Вся культура вышла из меня ровнехонько в тот момент, когда меня приложили головой об крышу машины, чтоб запихнуть сопротивляющуюся меня в салон.
Поэтому сейчас я стояла перед двадцатью девушками в идеально наглаженной форме, косами на длинных волосах и бантами, и я неосознанно тянусь рукой, чтобы пригладить топорщащийся пушок на затылке.
— Ну что, сучки, готовы прогибаться?
Судя по недобрым взглядам, они были готовы.
Злобная ухмылка расползалась по потрескавшимся губам, и я уже приготовилась творить чудеса, чтобы поскорее вылететь отсюда.
— Громова! — набатом разносится по стенам визгливый голос директорши, а я, весело улыбнувшись соседкам по комнате, спрыгнула со своего второго этажа, поправляя фланелевую юбчонку.
На огромной, только что отремонтированной стене, прямо напротив главного входа, красовалась красивая надпись, написанная по всем правилам каллиграфии: «Директриса — продажная шлюха, которая сосет за бабки.
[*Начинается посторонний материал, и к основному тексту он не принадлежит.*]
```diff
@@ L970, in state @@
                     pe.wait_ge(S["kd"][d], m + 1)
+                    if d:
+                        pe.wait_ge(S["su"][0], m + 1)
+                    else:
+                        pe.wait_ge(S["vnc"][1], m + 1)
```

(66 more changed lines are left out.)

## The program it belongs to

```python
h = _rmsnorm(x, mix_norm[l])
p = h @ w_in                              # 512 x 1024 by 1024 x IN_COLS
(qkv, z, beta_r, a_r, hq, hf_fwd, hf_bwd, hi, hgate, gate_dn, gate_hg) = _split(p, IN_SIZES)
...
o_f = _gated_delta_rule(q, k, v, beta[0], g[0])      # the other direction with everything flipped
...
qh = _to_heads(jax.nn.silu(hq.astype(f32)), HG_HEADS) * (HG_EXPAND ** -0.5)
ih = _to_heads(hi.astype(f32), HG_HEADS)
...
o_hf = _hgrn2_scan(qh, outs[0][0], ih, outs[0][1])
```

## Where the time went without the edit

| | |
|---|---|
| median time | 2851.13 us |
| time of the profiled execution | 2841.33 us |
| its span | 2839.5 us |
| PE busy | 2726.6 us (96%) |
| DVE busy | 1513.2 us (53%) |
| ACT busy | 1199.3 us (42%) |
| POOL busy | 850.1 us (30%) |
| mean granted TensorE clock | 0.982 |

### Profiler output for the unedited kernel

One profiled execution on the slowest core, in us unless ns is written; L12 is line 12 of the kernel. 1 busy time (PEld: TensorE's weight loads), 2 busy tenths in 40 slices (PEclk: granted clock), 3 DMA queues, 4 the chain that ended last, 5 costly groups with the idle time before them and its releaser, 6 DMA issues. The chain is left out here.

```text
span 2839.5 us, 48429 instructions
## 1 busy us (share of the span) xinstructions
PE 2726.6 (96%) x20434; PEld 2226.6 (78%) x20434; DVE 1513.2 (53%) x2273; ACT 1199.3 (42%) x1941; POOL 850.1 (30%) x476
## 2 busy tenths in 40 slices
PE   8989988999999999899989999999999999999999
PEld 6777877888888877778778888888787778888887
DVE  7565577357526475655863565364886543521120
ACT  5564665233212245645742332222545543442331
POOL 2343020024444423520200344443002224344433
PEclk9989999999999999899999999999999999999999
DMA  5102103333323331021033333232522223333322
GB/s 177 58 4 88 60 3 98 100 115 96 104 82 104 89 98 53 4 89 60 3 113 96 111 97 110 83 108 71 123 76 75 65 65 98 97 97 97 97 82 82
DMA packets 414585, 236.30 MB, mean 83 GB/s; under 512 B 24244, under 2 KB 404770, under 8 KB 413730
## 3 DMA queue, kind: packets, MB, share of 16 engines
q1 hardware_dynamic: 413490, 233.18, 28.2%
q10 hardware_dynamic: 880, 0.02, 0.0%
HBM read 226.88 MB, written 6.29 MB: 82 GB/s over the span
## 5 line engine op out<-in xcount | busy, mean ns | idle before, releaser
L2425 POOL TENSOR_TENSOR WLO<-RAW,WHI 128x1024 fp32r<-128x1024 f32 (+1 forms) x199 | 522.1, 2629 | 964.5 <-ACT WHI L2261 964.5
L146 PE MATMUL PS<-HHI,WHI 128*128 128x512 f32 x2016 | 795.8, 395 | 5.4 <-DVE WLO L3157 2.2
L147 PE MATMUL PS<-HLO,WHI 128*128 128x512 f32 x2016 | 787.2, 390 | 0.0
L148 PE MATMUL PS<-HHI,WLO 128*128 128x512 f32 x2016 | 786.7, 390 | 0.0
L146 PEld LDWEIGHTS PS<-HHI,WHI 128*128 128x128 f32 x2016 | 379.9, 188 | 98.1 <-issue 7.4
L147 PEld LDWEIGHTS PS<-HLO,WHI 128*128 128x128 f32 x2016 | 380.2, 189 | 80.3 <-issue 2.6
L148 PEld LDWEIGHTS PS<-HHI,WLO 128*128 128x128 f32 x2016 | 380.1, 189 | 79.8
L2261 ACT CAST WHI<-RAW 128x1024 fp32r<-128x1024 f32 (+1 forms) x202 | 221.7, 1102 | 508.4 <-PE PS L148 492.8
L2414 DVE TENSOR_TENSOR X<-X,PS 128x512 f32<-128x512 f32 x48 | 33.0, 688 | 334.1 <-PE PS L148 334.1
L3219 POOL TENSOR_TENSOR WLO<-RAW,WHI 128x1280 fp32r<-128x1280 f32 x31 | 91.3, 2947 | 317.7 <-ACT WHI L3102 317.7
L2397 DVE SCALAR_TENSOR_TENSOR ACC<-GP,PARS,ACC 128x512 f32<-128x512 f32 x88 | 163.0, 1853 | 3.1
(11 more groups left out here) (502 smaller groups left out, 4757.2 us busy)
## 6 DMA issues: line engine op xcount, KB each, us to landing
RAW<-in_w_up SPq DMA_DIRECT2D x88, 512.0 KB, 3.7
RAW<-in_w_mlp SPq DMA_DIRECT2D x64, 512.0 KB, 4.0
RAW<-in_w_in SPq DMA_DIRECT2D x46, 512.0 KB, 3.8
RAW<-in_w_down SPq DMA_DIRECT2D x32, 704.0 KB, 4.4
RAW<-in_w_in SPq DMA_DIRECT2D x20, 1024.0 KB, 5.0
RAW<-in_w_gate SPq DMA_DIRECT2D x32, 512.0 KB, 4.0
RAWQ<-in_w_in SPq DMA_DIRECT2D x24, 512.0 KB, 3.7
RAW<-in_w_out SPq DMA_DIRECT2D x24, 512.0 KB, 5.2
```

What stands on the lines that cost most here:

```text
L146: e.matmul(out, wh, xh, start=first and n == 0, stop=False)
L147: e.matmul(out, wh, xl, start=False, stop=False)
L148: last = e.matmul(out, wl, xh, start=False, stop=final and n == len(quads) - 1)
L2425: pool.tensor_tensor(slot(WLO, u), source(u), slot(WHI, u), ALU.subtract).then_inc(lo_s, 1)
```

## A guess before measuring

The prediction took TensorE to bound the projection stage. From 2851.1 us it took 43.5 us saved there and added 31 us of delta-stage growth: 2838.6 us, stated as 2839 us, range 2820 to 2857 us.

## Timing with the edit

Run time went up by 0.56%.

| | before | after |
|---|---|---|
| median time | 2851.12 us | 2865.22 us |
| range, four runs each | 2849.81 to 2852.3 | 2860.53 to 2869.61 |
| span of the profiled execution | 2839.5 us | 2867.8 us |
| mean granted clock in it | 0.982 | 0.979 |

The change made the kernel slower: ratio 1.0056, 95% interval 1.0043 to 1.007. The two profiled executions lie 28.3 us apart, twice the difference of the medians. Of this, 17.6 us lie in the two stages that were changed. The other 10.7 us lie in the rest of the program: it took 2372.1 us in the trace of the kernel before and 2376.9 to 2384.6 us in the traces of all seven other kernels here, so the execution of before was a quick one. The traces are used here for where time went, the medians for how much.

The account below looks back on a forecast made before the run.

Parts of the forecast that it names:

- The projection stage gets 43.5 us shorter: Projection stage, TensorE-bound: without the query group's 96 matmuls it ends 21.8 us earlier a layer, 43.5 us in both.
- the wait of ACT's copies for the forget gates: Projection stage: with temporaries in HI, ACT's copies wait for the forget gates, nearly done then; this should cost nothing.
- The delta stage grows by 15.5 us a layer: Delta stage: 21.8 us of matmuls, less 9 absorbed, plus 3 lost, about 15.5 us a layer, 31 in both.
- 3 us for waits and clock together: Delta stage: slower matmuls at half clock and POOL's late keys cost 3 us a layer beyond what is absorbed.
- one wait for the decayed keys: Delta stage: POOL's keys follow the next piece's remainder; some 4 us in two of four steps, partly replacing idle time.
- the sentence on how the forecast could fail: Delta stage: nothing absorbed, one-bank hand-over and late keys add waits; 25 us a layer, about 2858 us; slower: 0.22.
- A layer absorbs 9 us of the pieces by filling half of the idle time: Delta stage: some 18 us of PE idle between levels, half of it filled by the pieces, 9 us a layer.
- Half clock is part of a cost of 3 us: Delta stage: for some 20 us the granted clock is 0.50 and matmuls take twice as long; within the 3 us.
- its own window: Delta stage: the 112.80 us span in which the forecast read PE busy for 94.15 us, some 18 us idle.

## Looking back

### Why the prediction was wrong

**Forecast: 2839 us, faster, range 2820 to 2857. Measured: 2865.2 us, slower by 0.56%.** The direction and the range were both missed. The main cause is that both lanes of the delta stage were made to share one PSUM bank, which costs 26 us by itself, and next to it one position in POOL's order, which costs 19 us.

Громова Беатриса Игоревна». И подпись оставила, чтоб, не дай боже, не спутали меня с кем.
— Громова! — Ну кто ж знал, что именно сегодня приезжает стандартная проверка от государства? Я, конечно же! Иначе зачем всю ночь маркерами выводить и красить все это с фонариком с телефона.
Но меня, вопреки всему, не выгнали. И после второй такой шалости не выгнали. И после третьей. И после четвертой. И после шестой. И после десятой.
Идеи в конце-концов, кончились. Просто не было ничего, что я бы не использовала.
Ни одной пакости, ни одной шутки не осталось в моем арсенале. Я даже слив в душе ночью прокладками забила, а потом в шести душевых включила воду и затопила весь первый этаж. Я и девушек между собой стравливала. Хамила учителям. Ничего не делала, клала хуй на всё. Быдлила, как только могла. И ничего!
Мне уже теперь просто было интересно, где находится предел её терпения, ведь эта женщина выносила мои выходки целых четыре месяца.
Четыре месяца, за которые я успела растрепать нервы всем и себе в том числе. Потому что шёл август. Шёл август, в котором у меня день рождения.